Field data on tidal elevation, current speed and direction, water temperature, and tidal flat temperature within Xianshan Bay were utilized to verify model results using the root mean square error (RMSE), normalized root mean square error (NRMSE), and correlation coefficient (CC) as follows Eqs. (28)–(32):

$$RMSE=\sqrt{\frac{1}{N}\sum _{i=1}^N{(M_i-O_i)}^2}(28)$$

$$NRMSE=\sqrt{\frac{{\sum }_{i=1}^N{(M_i-O_i)}^2}{{\sum }_{i=1}^{N}O_i{}^2}}(29)$$

$$CC=\frac{1}{N}\sum _{i=1}^N\frac{(M_i-\overline{S})(O_i-\overline{O})}{S_M{S}_o}(30)$$

$$S_M=\sqrt{\sum _{i=1}^N{(M_i-\overline{S})}^2}(31)$$

$$S_o=\sqrt{\sum _{i=1}^N{(O_i-\overline{O})}^2}(32)$$

where M_i is the model result; O_i is the measured data; and $\overline{S}$ and $\overline{O}$ represent the means of the model results and measured data, respectively.

Verification of Sea Surface Level and Currents

Sea surface level verification (Figure 2) was conducted by comparing modeled and observed data.

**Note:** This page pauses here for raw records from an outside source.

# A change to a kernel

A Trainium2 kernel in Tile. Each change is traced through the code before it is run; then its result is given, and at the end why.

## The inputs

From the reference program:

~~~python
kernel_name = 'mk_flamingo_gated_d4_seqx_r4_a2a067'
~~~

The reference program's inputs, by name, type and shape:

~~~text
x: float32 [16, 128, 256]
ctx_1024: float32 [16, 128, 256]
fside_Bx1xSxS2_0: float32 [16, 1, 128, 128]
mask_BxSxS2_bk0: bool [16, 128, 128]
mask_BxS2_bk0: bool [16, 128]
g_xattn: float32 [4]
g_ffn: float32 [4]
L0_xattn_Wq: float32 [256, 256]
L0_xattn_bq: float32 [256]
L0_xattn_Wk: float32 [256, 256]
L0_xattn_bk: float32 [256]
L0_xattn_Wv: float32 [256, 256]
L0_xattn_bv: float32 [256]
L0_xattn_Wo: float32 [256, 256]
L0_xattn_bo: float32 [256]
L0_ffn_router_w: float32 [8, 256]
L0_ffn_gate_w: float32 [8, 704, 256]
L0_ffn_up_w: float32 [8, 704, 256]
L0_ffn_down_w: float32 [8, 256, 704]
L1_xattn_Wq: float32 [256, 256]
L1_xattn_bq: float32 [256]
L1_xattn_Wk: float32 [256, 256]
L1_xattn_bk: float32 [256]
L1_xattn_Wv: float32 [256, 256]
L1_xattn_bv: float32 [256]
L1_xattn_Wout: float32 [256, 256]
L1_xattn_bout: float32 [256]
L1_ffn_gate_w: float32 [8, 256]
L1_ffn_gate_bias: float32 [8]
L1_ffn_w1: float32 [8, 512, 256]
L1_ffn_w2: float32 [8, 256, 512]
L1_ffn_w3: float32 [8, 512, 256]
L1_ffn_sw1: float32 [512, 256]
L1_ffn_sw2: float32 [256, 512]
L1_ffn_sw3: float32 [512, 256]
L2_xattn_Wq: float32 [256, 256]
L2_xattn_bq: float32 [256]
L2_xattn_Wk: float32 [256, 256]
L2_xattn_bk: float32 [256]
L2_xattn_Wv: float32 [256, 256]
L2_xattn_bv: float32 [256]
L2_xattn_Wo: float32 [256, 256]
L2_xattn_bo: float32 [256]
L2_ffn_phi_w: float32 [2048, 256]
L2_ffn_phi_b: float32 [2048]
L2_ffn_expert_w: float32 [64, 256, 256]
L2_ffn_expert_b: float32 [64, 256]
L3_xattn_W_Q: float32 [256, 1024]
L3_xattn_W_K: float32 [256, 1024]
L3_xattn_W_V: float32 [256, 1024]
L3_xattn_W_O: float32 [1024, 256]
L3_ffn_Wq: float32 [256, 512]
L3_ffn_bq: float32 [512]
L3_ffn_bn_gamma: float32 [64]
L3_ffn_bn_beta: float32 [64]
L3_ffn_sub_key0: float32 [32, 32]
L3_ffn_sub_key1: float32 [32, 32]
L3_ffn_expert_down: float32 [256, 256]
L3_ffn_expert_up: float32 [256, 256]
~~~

The locations of the two tide stations are indicated by T1 and T2 in Figure 1B. The verification time period was 10 d, from April 11 to 20, 2012. The NRMSE and CC at Tongzhao tide station was 0.34 and 0.97, respectively; these values were 0.36 and 0.97 for the Wushashan tide station. The simulated phase and amplitude were highly correlated with their measured counterparts, suggesting that the model was reliable.

FIGURE 2

Figure 2. Tide level validation: (A) Tongzhao station; and (B) Wushashan station.

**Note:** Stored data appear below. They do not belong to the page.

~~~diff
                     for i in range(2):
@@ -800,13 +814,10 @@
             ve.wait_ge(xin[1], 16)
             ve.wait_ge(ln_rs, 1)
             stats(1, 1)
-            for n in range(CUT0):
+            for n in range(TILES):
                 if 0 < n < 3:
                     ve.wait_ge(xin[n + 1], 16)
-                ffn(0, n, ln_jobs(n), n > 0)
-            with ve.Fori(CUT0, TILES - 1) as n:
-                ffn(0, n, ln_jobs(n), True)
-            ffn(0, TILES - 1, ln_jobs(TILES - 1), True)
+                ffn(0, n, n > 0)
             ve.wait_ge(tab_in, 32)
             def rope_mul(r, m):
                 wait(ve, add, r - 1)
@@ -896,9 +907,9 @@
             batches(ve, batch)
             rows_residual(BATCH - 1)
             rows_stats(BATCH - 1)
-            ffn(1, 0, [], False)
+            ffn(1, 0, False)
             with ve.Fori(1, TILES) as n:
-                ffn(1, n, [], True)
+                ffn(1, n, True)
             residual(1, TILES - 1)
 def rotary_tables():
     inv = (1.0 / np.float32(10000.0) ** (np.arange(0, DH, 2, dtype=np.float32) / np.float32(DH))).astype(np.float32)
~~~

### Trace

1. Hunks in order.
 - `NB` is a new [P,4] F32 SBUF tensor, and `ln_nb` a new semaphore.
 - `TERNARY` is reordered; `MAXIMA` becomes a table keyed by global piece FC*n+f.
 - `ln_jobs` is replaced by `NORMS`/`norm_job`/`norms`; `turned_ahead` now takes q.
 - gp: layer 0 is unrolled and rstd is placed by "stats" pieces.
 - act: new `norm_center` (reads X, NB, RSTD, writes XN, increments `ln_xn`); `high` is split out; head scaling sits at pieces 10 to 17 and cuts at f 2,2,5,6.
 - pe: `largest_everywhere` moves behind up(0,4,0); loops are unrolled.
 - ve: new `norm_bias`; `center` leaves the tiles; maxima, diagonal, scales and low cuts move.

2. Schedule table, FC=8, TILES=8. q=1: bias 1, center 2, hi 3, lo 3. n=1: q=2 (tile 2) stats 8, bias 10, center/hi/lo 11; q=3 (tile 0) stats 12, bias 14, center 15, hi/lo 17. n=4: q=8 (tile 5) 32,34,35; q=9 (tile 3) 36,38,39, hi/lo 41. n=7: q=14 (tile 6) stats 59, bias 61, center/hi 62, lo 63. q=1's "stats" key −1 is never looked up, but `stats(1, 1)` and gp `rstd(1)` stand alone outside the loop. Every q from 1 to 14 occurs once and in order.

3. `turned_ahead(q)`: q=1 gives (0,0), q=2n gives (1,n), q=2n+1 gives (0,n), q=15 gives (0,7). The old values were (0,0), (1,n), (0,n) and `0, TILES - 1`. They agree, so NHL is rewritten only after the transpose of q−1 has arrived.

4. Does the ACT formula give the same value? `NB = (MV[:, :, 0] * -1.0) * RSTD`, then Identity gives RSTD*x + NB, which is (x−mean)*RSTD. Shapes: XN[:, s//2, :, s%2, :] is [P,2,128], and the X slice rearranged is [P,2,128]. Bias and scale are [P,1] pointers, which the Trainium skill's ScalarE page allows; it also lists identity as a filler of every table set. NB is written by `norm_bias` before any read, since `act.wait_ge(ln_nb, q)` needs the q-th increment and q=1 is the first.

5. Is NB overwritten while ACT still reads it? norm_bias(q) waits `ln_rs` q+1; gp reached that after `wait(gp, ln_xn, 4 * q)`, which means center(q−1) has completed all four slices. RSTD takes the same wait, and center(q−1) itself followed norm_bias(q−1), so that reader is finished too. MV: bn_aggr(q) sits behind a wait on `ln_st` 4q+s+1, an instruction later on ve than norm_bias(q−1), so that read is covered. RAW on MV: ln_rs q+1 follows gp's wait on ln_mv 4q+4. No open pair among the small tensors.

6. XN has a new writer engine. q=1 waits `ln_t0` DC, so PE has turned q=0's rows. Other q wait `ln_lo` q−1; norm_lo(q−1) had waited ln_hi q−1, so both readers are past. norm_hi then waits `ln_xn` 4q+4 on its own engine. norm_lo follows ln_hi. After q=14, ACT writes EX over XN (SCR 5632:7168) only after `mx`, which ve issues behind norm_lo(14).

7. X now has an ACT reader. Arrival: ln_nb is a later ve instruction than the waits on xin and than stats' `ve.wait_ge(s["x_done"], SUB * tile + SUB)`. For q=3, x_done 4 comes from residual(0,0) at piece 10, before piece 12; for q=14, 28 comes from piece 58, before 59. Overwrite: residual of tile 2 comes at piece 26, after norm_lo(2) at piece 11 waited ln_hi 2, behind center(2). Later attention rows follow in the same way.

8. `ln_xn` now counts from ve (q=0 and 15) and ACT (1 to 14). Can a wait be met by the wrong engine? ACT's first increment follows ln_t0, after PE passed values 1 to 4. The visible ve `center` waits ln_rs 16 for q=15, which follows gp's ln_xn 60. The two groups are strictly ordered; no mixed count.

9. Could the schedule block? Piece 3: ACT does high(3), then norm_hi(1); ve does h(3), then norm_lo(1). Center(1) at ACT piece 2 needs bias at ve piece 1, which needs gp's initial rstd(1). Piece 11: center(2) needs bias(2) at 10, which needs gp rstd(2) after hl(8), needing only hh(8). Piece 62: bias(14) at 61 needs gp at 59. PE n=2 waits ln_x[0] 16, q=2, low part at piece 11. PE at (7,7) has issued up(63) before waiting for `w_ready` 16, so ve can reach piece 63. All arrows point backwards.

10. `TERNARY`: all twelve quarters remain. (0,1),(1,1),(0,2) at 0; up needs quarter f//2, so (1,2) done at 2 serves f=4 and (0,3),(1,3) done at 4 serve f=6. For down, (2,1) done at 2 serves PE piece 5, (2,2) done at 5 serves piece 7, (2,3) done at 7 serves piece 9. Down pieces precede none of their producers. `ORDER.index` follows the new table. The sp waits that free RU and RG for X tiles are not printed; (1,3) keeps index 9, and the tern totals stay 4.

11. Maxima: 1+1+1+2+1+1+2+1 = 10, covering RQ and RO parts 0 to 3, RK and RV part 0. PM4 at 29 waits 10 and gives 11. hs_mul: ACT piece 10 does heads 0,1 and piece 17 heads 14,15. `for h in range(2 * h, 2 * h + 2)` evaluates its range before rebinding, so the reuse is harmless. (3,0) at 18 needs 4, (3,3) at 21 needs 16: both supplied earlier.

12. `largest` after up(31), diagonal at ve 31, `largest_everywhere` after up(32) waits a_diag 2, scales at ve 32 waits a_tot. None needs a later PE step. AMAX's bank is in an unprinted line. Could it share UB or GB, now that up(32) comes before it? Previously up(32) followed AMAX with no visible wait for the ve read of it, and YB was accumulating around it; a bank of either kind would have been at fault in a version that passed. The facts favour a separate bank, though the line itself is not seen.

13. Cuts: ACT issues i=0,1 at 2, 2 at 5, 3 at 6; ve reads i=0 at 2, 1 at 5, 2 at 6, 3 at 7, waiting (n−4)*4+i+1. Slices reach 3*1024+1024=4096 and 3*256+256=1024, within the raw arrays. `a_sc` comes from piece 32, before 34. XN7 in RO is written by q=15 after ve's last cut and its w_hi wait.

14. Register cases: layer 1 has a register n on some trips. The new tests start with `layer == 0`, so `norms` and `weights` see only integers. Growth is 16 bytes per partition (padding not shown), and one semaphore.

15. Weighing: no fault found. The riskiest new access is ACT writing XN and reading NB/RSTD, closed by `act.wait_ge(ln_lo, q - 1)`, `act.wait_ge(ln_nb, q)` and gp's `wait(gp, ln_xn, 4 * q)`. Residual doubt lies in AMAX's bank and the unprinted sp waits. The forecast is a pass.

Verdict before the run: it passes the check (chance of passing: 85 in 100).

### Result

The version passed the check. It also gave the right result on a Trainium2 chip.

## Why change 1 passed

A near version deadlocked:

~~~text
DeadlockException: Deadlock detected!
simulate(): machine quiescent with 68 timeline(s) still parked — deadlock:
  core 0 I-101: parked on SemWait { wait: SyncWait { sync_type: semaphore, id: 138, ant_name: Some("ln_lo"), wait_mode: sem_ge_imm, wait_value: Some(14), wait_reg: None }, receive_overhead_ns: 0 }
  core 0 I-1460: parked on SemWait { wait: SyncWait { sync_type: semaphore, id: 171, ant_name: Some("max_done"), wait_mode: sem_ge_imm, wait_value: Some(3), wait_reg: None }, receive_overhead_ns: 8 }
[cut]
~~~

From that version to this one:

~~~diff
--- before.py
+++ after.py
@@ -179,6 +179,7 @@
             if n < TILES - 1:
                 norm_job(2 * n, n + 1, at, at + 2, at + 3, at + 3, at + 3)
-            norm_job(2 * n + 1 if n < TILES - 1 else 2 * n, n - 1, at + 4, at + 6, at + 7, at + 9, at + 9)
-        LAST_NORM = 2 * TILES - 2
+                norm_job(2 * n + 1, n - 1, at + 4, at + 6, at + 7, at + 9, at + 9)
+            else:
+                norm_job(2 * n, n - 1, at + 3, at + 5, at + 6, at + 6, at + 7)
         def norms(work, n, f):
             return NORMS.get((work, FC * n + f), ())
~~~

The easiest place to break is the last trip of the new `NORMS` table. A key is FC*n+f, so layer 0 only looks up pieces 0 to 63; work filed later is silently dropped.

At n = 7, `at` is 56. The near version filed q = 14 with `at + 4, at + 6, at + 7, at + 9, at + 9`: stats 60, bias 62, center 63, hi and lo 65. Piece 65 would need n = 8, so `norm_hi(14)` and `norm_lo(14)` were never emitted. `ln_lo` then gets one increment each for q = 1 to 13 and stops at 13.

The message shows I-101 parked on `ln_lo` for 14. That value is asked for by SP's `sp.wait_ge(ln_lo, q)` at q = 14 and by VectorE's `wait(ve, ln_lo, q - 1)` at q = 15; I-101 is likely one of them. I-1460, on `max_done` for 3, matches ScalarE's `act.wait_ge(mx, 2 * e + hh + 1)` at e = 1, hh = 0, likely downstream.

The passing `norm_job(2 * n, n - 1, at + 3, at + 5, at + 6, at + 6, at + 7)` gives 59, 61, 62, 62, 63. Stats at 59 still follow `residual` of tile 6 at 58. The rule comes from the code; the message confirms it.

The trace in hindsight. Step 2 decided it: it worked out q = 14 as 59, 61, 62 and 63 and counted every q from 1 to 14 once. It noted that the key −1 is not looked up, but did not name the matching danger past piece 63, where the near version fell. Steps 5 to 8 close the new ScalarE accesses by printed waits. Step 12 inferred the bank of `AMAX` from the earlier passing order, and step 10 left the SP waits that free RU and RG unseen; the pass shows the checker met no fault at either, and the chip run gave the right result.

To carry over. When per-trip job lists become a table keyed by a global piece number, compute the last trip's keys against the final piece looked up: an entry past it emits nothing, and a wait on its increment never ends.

Model results were verified using measured flow velocity and direction data during the spring tides in April. The locations of stations used for velocity and direction are marked as C1, C2, and C3 in Figure 1B; the verification results are shown in Figure 3, and the error analysis results for C1, C2, and C3 are listed in Table 1. The NRMSE was found to be small, while the CC was large; this suggests good model performance in terms of reproducing tidal levels and currents. We have also published articles including a lot of verifications on sea surface level and currents (Li et al., 2017a,b). These verifications include several stations and different time periods.

FIGURE 3

Figure 3. (A) Validation of tidal current speed. From left to right: C1, C2, and C3 stations. From top to bottom: surface layer, 0.2 H, 0.4 H, 0.6 H, 0.8 H, and bottom layer; (B) same as (A), except relating to the validation of flow direction.

TABLE 1

Table 1. Error analysis of flow velocity and direction.

Water Temperature Verification

Water temperature data at three stations (M1, O1, and Z1) were used to verify water temperature simulations. The M1 station contains water temperature data of six layers from the surface to the bottom layer, spanning from April 14 to 15, 2012. The O1 and Z1 stations have three observation periods including April 14 to 15, April 18 to 19, and April 21 to 22, 2012; these stations only contain monitoring data for the middle layer. Figure 4 presents the verification results, while Table 2 provides the error analysis. Temperature verification at these stations suggests that model results were relatively accurate.

FIGURE 4

Figure 4. Water temperature validation at M1 station from April 14 to 15, 2012: (A) surface layer; (B) 0.2 H; (C) 0.4 H; (D) 0.6 H; (E) 0.8 H; (F) bottom. Validation of seawater temperature in the middle layer at (G–I): O1 station; (J–L): Z1 station; for (G,J): 04/14/2012–04/15/2012; (H,K): 04/18/2012–04/19/2012; (I,L): 04/21/2012–04/22/2012. Tidal flat temperature validation: (M) surface layer; (N): middle layer; (O): bottom layer.

TABLE 2

Table 2. Error analysis of water temperatures.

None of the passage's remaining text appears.